Your task is to give the number of lines below that contain "stop". Give no other text.

-------- DATASET RECORDS --------

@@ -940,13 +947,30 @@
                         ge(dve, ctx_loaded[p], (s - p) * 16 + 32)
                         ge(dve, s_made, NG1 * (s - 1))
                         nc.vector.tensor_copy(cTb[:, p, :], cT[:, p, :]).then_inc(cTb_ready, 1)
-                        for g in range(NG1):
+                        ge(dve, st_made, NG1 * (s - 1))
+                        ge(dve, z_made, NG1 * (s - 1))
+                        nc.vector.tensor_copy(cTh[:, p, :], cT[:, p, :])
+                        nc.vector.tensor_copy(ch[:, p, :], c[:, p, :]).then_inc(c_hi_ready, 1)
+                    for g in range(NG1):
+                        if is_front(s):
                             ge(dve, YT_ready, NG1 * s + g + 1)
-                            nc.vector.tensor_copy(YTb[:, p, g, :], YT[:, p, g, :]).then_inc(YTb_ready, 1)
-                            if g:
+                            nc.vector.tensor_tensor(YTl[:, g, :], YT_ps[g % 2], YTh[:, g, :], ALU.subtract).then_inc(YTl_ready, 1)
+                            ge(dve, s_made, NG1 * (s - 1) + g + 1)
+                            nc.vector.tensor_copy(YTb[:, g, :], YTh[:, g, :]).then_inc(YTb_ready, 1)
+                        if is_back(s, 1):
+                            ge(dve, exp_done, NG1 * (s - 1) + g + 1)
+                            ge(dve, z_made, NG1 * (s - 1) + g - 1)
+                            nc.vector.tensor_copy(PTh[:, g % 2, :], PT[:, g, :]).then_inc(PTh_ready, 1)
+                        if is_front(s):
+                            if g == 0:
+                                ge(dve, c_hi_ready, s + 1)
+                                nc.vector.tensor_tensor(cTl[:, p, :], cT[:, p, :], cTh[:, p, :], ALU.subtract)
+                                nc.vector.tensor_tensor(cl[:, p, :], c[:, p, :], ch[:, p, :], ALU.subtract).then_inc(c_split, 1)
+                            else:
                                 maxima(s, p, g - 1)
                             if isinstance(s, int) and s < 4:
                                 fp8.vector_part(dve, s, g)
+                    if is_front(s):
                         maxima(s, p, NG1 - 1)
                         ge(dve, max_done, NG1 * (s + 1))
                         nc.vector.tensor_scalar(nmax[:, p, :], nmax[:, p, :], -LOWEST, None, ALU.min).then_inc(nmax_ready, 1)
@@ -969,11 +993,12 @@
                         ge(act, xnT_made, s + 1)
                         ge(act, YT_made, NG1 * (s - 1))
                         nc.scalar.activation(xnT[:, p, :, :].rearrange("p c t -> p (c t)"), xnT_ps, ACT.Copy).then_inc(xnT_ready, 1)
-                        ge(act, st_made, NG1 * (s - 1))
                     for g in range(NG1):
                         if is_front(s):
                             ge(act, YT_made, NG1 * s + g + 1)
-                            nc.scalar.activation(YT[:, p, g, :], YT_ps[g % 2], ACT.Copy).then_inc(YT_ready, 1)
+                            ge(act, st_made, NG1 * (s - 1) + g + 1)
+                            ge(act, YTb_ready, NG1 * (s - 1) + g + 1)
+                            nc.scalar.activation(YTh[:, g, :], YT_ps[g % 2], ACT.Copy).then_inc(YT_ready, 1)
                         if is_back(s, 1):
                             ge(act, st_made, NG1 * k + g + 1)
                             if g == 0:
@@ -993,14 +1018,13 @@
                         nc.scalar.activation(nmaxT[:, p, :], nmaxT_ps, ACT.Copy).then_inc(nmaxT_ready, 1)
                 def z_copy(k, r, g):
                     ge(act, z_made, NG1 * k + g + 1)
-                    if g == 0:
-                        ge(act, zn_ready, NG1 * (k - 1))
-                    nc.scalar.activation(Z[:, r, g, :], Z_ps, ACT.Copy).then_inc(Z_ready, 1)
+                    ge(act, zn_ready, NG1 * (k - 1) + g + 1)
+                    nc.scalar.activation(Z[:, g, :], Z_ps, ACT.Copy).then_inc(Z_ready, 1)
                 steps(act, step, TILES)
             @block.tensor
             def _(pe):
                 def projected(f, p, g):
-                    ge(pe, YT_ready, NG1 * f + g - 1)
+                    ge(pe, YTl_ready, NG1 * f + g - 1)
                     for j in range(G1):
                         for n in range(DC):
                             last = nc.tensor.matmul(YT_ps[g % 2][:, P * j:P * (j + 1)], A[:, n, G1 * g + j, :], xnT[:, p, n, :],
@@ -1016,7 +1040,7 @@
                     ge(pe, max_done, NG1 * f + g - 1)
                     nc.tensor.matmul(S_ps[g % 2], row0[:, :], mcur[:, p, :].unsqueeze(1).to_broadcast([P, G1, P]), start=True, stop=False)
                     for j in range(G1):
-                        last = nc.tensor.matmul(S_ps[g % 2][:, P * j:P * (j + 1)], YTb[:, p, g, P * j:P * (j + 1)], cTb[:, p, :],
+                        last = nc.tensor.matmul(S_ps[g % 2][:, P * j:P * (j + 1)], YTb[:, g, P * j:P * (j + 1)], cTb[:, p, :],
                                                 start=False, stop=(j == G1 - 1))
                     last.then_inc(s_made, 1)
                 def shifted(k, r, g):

--------

[RESULT FOR THIS EXERCISE] 2